From the point of view of reliability, multi-computer room disaster tolerance is the basis of high availability. When the cloud computer room of a data center in Alibaba Cloud starts to be deployed, the physical facilities will be deployed first, and then the Luoshen system will be deployed. At this time, there are computing clusters, gateways and control platforms in the computer room. There are our virtual switch components on the computing cluster. The key nodes of data plane and control plane are all deployed in the cluster, and the problem of a single service node will not have any impact on users. When the host of the virtual machine has serious problems such as downtime, it can be migrated within the scope of the computer room, and the migration itself will not have any impact on the network attributes and connectivity of the virtual machine. Cluster gateway and controller nodes will be deployed in each cloud computer room. With the increase of computer rooms, a circular backup relationship will be automatically formed in the cloud computer room. When a new computer room is built and the Luoshen system is deployed, it will automatically join this backup chain. In this way, when the key nodes of a computer room have problems due to abnormality, they can automatically switch to the secondary backup computer room, and the Luoshen system of the backup computer room provides services.
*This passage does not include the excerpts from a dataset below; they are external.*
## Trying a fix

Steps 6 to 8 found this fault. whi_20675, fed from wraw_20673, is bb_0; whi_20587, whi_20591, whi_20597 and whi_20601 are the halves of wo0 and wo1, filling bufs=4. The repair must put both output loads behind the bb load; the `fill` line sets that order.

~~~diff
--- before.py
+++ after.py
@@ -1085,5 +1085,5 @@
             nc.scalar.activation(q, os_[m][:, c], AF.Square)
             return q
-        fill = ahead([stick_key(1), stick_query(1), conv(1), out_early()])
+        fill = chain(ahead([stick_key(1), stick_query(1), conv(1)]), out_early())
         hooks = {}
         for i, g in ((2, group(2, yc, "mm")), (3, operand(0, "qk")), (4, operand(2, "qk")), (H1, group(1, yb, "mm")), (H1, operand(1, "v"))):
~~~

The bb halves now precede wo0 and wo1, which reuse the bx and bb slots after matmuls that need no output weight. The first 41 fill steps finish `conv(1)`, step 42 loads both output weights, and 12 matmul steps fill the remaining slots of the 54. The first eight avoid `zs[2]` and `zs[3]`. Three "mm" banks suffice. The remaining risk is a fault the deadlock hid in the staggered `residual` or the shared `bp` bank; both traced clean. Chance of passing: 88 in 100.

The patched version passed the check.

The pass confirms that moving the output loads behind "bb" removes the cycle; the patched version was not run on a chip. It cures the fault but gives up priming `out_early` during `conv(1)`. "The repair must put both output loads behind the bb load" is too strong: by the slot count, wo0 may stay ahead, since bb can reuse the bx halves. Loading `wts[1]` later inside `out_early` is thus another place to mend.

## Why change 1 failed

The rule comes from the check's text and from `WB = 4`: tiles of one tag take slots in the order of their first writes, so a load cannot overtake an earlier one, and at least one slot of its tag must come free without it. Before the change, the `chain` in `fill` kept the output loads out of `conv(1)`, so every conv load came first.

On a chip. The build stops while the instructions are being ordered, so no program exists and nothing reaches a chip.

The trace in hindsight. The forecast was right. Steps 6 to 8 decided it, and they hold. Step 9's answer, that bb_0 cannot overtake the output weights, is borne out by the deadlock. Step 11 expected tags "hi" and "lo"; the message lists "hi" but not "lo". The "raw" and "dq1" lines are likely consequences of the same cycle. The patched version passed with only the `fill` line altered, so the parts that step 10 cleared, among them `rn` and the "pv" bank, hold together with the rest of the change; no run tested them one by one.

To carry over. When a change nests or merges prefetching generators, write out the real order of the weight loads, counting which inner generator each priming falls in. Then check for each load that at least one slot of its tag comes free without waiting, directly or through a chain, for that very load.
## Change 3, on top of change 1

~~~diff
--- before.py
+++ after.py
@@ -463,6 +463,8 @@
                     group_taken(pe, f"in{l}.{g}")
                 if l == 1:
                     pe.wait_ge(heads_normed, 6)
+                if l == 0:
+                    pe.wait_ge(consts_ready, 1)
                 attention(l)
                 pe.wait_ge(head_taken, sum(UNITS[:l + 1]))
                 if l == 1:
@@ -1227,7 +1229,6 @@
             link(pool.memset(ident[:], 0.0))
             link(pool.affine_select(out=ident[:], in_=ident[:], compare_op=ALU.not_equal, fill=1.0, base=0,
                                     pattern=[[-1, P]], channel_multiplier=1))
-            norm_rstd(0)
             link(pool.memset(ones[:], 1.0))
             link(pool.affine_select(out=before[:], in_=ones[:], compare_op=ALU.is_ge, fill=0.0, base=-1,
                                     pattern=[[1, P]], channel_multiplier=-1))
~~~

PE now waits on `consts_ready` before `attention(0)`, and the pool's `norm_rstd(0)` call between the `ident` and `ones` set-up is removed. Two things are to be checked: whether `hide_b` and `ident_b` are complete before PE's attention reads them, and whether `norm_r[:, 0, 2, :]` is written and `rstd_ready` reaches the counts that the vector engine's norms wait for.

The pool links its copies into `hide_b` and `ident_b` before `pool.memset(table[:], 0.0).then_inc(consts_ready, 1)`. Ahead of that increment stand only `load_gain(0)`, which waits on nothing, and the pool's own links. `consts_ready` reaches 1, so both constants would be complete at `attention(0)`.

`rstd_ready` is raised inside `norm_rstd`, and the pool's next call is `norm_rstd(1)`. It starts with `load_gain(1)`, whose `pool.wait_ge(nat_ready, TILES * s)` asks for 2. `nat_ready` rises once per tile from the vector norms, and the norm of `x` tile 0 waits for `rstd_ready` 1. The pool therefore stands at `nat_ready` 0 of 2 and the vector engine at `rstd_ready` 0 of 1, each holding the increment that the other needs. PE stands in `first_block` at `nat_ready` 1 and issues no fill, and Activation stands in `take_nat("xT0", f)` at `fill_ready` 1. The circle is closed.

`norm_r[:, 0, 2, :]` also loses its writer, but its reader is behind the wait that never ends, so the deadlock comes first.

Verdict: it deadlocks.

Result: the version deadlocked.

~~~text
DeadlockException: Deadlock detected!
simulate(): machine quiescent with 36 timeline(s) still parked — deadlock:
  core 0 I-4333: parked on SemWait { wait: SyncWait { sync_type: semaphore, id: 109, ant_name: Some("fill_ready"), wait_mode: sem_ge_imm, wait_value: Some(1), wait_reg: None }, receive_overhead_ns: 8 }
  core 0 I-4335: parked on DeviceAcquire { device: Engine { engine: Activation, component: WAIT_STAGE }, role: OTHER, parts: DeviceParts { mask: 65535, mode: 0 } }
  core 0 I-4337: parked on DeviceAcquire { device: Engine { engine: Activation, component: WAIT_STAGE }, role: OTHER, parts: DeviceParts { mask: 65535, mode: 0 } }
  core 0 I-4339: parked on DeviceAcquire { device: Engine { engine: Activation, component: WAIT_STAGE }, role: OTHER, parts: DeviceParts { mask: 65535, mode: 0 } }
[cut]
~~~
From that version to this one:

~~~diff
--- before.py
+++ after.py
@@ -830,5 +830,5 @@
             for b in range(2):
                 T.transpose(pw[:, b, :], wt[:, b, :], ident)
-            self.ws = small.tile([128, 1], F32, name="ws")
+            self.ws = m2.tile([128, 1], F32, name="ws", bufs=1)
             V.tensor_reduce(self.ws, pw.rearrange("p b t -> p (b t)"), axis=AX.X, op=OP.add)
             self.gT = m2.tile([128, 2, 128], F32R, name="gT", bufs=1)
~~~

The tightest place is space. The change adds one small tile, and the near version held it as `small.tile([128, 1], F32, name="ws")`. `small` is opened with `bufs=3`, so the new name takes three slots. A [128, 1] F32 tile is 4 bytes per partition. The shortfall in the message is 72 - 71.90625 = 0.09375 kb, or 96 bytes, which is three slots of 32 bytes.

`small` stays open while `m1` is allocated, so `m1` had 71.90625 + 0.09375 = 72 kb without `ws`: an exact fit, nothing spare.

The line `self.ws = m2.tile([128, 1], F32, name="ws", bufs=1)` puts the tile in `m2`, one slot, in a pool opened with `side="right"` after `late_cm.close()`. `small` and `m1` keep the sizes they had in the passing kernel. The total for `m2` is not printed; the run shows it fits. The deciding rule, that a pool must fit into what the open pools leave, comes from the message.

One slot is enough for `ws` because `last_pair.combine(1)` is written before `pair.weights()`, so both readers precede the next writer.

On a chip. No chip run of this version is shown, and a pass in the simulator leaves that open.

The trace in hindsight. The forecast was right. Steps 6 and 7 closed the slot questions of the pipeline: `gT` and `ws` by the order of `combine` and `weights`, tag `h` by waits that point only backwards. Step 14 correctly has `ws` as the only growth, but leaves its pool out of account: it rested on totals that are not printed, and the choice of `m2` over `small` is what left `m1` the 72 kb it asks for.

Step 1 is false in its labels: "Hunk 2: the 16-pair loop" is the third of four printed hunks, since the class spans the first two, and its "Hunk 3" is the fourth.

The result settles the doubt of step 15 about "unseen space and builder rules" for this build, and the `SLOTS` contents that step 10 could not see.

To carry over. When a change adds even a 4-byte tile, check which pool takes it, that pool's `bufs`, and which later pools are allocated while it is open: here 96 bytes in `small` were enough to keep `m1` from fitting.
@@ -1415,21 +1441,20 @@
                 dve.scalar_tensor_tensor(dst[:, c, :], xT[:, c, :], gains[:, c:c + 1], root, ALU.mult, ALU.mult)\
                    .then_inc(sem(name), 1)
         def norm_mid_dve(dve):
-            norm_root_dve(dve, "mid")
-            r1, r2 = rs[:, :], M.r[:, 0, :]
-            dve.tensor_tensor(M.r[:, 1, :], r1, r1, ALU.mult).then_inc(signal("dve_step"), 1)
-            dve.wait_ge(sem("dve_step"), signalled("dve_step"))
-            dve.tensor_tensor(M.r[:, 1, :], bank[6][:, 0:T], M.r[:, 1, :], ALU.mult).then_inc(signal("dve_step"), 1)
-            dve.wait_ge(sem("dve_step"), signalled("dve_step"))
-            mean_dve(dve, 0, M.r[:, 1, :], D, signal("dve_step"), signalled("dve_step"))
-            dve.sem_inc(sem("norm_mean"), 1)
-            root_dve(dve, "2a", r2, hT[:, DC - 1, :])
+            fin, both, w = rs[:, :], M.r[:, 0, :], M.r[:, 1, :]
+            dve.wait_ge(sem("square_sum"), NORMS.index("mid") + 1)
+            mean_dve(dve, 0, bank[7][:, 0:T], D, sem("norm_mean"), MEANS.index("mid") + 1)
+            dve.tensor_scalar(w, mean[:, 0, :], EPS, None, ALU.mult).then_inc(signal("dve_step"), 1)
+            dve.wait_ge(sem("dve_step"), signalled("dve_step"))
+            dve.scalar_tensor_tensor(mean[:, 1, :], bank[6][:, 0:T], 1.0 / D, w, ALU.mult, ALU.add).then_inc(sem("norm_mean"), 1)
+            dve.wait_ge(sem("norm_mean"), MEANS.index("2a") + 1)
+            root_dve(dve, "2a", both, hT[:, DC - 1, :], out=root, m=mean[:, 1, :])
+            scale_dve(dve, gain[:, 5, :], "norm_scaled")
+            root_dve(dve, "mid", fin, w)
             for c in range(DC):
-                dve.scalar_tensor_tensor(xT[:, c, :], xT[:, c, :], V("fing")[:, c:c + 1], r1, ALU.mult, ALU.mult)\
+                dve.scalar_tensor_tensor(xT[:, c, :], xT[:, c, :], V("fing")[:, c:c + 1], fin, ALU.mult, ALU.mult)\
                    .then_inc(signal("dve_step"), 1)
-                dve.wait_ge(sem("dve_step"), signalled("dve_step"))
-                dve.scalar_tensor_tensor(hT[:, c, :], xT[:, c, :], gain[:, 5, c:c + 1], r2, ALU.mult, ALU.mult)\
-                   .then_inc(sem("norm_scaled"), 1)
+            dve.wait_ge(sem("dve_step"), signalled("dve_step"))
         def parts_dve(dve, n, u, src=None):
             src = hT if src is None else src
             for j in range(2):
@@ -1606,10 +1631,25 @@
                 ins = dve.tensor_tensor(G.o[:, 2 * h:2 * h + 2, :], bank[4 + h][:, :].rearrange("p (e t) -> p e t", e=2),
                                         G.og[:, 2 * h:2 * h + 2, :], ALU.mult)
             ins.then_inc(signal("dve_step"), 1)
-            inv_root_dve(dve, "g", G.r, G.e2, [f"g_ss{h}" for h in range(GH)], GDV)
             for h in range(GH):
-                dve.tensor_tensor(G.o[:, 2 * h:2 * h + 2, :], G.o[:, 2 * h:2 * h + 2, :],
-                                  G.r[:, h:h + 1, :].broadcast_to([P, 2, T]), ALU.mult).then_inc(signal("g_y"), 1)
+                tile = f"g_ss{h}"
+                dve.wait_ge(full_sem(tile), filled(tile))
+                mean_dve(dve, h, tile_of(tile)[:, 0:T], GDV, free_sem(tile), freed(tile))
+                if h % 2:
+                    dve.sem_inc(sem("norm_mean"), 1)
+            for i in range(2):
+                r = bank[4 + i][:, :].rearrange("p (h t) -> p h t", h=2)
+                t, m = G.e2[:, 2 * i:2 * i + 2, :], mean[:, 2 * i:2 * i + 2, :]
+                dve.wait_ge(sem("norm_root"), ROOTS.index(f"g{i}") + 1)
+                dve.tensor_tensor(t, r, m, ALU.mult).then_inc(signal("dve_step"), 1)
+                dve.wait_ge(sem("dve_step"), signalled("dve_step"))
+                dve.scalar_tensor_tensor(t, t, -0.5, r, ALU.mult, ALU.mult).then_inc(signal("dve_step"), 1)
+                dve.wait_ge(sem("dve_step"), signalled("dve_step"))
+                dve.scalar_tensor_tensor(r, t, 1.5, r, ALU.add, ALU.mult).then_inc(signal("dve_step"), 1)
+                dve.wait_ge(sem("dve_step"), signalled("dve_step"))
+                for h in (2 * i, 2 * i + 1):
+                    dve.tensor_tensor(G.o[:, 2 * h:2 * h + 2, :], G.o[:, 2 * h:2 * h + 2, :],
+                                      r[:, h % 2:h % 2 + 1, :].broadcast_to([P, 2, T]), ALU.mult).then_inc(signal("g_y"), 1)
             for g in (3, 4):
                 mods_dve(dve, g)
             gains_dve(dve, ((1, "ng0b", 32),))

This multi-level disaster recovery mechanism ensures that users can resume business in a short time.
?
In addition to multi-computer room disaster tolerance, how to quickly find bugs and quickly recover is another key point of reliability. In order to solve this problem, Luo Shen first designed a dyeing system based on process. If Luoshen system is regarded as a whole switch, then from the characteristics, Luoshen system is a switch that supports traffic tracking and has various rich strategies. Below the Luoshen system are the devices and switches of the physical network. Through the ability of stream marking and the set strategy of Luoshen system, you can have the ability to dye, mirror, sample and track the stream of specific messages in both physical and virtual networks. Logs generated by these operations will be calculated in real time after collection. If the traffic is abnormal, an alarm and a log will be generated and sent to the administrator. Some alarms can trigger the automatic handling and recovery of faults. Some data will be processed by calculation, resulting in data reports and user portraits, and can also give users a cool big screen. This is essentially the ability to digitize.
Concluding remarks
Tian Fei Luoshen's mission is to make the Internet simpler. As we all know, AWS put forward the concept of serverless. Similar to serverless, Luoshen takes the concept of no network as the design goal. We hope that users will no longer care about network topology, network bandwidth, network address and other professional technologies, so that users will not be aware of the existence of the network. Netless is first realized by constantly improving the flexibility and reliability of the network. In addition, the key feature is NAAS, which allows users to only care about network communication, without having to care about various components of the network.